*EXERCISE:* If a line of the entries below includes the word "change", it counts; state the total and nothing further.

Dataset entries
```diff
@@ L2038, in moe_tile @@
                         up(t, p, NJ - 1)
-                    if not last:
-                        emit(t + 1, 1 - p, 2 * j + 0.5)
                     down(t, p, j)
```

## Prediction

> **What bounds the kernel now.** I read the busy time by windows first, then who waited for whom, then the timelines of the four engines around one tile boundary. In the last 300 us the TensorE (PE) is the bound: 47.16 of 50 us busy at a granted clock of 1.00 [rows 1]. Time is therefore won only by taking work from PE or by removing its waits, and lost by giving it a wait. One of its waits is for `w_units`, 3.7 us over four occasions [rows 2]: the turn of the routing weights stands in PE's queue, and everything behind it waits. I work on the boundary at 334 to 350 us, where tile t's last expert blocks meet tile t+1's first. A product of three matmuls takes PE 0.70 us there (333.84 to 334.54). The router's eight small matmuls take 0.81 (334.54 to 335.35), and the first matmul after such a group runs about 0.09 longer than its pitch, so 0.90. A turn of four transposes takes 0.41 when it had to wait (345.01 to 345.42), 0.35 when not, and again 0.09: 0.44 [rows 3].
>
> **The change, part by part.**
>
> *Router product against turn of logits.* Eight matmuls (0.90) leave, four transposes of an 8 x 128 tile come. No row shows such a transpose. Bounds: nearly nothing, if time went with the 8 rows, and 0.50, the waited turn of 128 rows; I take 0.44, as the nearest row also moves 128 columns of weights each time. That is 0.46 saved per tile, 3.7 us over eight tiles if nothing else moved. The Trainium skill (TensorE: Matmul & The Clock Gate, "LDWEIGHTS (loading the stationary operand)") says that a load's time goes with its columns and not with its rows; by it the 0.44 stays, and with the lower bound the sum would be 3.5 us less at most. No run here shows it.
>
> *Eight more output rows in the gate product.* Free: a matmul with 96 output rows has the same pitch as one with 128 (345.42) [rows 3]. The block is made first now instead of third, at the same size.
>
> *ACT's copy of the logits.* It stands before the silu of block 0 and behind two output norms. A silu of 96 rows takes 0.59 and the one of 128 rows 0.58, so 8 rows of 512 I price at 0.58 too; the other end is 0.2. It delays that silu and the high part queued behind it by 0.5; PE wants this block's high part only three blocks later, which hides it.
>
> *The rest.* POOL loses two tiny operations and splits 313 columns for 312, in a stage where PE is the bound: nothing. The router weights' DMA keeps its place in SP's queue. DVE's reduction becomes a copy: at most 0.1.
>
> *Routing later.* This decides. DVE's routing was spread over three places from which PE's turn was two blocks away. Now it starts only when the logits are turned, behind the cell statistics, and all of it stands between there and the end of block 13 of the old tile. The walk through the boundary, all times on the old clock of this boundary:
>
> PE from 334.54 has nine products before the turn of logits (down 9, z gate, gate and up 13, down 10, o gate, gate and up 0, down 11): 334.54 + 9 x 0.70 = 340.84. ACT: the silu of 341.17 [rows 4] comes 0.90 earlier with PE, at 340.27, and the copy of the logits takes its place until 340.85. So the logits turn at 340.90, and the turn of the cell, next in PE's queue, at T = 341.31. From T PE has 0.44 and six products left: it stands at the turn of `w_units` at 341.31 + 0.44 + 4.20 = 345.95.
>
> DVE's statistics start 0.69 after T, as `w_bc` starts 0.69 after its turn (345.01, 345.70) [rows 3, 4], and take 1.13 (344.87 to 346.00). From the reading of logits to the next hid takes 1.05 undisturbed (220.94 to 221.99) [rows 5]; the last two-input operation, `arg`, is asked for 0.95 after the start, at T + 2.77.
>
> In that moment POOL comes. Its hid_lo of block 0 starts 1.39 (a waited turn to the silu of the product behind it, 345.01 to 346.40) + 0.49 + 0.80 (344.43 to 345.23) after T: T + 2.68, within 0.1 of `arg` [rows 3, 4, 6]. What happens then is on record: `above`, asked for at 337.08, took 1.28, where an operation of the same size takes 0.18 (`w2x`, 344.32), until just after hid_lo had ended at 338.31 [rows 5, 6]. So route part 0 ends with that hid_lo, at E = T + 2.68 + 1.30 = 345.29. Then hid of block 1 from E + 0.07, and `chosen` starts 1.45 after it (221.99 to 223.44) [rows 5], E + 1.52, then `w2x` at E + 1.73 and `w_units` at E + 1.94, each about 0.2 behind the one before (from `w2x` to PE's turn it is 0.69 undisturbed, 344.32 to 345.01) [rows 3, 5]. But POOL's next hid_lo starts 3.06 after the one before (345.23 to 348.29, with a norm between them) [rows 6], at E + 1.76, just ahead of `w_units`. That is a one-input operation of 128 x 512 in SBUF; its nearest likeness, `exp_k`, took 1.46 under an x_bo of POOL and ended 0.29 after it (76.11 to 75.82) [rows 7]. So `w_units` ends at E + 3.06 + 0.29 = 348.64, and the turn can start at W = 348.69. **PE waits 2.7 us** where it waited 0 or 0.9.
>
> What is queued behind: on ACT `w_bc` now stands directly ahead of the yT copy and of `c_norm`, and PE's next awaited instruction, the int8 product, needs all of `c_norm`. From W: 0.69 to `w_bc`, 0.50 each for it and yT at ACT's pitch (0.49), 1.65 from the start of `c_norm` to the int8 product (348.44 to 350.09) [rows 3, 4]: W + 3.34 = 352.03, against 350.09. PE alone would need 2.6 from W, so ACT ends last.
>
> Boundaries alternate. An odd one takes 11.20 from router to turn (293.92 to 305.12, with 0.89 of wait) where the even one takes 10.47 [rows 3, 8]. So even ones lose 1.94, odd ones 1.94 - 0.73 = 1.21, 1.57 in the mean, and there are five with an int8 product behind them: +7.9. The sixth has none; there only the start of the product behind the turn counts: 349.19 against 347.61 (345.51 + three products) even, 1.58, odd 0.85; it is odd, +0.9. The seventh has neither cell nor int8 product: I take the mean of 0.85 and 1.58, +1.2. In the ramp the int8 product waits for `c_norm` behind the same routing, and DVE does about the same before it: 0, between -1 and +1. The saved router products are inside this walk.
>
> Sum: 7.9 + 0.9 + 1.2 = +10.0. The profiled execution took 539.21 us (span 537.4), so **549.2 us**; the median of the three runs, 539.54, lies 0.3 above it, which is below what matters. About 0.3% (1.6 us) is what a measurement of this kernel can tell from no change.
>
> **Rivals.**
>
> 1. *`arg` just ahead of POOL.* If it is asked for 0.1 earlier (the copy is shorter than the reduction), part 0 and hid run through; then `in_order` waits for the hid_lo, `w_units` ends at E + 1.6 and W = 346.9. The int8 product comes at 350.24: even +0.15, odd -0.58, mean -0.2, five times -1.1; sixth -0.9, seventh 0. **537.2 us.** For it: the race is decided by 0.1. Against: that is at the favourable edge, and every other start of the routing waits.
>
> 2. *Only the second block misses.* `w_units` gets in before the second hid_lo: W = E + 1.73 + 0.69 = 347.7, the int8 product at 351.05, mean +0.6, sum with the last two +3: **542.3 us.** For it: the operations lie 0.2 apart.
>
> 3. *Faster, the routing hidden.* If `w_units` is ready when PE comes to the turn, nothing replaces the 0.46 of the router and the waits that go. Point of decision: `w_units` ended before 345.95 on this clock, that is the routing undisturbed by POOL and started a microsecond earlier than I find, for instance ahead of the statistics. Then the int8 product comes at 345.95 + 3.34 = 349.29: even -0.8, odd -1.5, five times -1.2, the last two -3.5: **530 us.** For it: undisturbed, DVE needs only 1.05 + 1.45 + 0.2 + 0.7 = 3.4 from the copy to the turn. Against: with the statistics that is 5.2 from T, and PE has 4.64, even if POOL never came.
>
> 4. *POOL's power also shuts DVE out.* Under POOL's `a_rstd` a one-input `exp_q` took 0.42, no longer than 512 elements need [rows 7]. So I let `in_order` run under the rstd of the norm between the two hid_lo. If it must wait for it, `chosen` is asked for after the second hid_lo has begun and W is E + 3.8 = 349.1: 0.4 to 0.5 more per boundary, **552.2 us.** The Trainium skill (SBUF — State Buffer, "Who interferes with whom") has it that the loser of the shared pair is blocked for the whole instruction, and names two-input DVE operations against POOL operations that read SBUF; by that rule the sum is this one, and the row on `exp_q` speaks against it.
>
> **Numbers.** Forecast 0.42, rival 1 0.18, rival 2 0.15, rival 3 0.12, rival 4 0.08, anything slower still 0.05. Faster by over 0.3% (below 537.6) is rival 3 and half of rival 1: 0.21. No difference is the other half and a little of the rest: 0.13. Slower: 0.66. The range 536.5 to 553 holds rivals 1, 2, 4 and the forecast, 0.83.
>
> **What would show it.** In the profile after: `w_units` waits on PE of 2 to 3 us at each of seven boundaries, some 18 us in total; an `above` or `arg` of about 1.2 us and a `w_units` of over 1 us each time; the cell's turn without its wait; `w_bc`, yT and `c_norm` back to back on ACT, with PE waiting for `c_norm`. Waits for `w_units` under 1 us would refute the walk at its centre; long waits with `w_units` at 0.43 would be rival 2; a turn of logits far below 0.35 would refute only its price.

*REPLY:* 2